A gamble lost and he felt the lack of resistance, following the lunge with a blur of speed as Zucco struck in turn.

Again the crowd roared at the sight of blood.

"Fast," said Zucco. "The fastest I have ever met. Slower and you would be screaming from the pain of a severed kidney."

Instead the blade had struck low to bathe Dumarest's thigh with a carmine flood.

A wound far less serious than it looked but he played up to it, limping, nursing the leg as he faced the other man, who now seemed too reluctant to attack and, suddenly, Dumarest knew the reason why.

"So you've guessed." Zucco edged forward, losing his smile. "Not that it will do you any good. In fact it will add spice to the combat. To know that you are without a defense. That your skill is useless and it is only a matter of time before you are reduced to a whimpering parody of a man. Here, in this arena, you've met your master."

A telepath.

Zucco's special skill which Shakira had mentioned. A man who could read thought and intention and act before they had been turned into movement. A fighter against whom there could be no calculated defense.

Dumarest inched forward, accelerated into a lunge, darted to one side, feinted again, heard the clash of metal and felt the burn of steel. A cut on his upper arm, shallow, harmless, but a demonstration of Zucco's power. Another followed, the point aimed at an eye missing to nick an ear, Zucco following the blow to cut again as Dumarest turned.

"Soon," he promised. "Then the game will be over. I shall cut deep and hard-try to guess where and when."

Thoughts Zucco could read and so direct his attack.

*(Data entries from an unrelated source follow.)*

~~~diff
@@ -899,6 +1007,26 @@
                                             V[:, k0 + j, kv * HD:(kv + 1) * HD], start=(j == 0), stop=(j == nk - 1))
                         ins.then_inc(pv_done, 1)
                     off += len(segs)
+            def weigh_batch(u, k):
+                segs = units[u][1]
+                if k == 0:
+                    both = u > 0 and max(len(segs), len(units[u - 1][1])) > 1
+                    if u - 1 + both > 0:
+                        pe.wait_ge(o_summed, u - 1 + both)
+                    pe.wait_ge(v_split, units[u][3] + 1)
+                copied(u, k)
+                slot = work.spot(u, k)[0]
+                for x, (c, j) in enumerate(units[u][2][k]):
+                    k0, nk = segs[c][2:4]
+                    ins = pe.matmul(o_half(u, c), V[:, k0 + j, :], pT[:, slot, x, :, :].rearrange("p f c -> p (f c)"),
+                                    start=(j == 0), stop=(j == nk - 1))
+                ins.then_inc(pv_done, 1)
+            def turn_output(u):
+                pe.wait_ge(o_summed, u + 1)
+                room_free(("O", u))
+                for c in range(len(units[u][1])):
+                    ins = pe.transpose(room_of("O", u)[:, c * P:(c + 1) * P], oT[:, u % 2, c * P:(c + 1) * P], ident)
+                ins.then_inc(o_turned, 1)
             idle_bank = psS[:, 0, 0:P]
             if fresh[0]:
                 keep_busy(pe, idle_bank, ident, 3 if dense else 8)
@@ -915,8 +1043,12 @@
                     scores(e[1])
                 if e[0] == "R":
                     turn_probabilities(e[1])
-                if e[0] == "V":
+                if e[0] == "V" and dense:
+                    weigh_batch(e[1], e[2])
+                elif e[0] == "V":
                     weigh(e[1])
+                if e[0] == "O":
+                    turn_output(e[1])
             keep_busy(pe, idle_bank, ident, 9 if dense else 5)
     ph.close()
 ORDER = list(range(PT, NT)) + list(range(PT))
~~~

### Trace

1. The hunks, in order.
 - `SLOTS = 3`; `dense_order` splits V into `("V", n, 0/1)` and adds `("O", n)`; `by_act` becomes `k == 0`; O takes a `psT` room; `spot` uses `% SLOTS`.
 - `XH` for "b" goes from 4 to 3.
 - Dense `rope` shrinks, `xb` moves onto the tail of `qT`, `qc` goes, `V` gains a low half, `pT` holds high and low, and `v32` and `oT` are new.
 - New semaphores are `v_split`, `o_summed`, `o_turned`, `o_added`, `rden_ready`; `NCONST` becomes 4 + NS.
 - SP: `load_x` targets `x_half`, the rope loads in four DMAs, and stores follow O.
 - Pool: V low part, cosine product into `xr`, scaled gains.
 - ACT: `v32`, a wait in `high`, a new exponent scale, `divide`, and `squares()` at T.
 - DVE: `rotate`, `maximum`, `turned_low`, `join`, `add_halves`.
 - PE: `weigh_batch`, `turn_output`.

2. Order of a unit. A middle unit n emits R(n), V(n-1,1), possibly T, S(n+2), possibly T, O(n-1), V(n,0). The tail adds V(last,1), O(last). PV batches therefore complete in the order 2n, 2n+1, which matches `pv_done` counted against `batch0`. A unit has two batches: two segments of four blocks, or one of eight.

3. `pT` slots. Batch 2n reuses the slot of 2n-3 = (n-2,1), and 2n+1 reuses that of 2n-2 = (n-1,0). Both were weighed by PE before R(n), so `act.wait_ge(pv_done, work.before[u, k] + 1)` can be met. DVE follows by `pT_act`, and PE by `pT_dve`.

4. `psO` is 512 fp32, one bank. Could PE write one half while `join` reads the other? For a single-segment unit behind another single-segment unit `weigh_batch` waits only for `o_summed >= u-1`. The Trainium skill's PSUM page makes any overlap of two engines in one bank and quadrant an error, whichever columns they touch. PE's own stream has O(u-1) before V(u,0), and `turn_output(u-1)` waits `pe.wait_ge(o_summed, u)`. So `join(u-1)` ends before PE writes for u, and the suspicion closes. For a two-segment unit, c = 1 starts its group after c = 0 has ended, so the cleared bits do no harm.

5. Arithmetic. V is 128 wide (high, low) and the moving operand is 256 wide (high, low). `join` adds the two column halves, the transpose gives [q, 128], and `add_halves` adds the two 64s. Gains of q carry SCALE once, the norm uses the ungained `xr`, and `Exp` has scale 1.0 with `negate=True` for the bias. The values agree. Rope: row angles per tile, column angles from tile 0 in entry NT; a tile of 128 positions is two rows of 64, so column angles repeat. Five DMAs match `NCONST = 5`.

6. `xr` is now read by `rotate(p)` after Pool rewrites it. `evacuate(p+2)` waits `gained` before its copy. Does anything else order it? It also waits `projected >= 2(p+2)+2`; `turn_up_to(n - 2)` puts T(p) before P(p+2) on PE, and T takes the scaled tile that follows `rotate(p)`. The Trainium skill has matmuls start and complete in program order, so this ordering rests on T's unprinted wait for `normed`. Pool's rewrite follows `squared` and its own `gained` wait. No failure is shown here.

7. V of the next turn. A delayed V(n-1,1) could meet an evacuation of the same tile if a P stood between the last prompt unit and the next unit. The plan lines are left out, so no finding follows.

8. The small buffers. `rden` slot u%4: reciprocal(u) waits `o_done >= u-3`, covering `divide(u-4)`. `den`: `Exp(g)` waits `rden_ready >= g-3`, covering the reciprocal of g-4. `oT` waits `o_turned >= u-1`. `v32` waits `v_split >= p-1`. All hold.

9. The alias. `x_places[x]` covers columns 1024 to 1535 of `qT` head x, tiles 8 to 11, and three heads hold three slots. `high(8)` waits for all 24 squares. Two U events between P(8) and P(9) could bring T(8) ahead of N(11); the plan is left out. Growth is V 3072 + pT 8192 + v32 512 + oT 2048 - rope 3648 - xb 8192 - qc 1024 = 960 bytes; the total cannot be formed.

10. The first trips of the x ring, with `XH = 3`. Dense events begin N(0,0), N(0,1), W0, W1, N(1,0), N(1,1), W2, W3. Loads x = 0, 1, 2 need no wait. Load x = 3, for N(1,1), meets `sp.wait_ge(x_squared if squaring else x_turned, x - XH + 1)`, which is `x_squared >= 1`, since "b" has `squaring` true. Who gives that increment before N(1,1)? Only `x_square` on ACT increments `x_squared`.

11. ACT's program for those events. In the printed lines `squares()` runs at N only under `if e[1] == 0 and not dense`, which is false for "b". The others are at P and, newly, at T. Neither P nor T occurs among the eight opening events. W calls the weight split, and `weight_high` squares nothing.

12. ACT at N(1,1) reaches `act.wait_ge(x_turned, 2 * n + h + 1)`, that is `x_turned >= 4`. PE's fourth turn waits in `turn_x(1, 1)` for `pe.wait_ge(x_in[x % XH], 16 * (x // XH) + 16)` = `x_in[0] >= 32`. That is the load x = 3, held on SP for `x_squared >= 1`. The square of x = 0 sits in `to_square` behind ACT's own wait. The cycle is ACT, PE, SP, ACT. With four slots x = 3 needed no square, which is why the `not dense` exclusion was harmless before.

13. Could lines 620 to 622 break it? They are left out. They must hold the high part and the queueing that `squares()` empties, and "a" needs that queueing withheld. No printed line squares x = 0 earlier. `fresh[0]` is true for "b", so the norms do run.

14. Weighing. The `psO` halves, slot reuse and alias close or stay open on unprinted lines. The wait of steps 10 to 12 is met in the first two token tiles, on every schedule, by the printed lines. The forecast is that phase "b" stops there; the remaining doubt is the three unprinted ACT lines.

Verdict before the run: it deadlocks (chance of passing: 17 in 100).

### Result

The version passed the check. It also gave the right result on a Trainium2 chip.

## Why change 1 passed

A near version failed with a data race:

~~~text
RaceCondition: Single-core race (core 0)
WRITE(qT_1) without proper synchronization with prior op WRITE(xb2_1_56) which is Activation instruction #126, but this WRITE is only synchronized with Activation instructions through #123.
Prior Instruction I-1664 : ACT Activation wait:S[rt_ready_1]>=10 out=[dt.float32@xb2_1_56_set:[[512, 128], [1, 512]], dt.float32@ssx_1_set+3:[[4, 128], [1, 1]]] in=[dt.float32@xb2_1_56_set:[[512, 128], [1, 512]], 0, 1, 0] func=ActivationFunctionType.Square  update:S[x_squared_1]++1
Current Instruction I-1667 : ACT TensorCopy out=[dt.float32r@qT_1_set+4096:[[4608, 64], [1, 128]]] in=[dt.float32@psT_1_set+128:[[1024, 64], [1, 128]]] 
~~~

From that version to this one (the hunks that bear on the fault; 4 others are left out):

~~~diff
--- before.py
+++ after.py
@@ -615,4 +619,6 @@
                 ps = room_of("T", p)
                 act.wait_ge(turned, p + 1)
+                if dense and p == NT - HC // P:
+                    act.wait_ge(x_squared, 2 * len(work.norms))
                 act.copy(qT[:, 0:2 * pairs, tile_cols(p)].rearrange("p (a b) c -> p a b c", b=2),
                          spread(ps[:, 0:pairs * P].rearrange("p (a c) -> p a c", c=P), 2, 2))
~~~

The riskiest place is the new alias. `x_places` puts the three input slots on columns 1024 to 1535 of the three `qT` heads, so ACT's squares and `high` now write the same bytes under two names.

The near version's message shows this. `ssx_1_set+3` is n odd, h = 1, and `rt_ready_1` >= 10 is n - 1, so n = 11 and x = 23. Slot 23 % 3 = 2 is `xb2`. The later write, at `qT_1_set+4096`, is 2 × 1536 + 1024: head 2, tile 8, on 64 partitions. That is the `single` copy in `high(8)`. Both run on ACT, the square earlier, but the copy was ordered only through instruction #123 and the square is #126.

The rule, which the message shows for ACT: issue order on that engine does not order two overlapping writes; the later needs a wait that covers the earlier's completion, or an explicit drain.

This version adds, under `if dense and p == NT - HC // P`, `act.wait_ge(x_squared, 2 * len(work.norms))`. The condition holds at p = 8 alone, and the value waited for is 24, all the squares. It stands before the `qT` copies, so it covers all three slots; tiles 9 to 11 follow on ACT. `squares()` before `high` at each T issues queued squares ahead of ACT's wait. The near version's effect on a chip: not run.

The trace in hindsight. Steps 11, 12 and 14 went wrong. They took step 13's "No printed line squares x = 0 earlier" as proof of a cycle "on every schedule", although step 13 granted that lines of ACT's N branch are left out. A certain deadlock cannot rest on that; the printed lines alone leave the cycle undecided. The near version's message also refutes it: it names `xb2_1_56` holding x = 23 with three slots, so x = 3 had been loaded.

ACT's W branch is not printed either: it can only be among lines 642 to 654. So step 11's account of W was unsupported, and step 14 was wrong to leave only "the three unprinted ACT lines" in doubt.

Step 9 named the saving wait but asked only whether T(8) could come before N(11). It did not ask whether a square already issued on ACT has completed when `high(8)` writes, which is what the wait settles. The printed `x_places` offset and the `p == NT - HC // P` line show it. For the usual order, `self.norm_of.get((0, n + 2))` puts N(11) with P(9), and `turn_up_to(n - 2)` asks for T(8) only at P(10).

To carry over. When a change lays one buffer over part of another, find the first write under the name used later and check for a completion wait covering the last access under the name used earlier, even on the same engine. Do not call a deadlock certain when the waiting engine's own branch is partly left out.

A man facing a threat could avoid it in only so many ways but before action there had to be thought and Zucco would know the decision. As he would be able to anticipate the nature of any offensive.

"Come," he urged. "Why delay? The crowd are for you. They want you to win. Don't disappoint them. Even a whining coward would have the guts to try."

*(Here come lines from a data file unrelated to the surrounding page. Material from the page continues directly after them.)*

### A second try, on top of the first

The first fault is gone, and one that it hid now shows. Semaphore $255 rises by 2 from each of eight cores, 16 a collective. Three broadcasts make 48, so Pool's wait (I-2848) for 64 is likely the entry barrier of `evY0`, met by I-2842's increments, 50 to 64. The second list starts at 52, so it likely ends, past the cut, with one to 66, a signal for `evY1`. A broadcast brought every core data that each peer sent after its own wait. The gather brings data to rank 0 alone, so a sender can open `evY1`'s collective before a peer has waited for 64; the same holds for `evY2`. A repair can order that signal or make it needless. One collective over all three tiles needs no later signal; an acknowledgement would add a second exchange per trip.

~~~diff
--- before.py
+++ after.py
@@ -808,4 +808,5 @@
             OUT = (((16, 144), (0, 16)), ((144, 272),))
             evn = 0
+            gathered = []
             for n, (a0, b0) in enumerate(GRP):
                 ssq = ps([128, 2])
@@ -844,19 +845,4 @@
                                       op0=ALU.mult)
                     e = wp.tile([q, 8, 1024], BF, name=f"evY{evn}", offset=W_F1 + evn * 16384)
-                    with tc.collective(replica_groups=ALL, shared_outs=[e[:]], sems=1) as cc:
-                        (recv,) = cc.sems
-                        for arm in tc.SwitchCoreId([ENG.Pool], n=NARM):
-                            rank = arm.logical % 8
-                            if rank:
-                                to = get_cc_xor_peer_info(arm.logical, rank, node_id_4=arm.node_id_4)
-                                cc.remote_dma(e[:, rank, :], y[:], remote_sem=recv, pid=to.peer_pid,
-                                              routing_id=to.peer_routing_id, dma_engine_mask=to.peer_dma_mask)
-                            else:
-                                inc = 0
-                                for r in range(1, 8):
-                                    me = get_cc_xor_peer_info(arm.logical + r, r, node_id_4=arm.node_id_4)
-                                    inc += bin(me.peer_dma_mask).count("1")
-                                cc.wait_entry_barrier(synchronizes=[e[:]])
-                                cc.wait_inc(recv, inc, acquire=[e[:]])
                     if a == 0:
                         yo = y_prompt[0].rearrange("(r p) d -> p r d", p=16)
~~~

Taunts followed by others all of which Dumarest ignored. An old trick aimed at blinding him with rage but he had met it too often for it to have effect.

Why did Zucco want him to attack?

"Come," he said again. "It's time you made up your mind."

Time?

Time!

Dumarest stooped, snatched up a handful of sand, flung it at the other's face as he darted forward. A blinding shower rendered harmless as Zucco moved aside. Moving again as Dumarest followed the grit with a handful of blood. Then he was within reach, his knife a shimmering blur, cutting, slashing, a thin, high ringing filling the air as the blades clashed, parting to strike again in a fury of action.

Action too fast for thought, born of the reactive instinct honed by numberless combats and augmented by Dumarest's natural speed. The speed was too fast for Zucco to follow and he backed across the ring toward the tunnel where Valaban stood, Reiza at his side, Shakira a shadowy figure behind.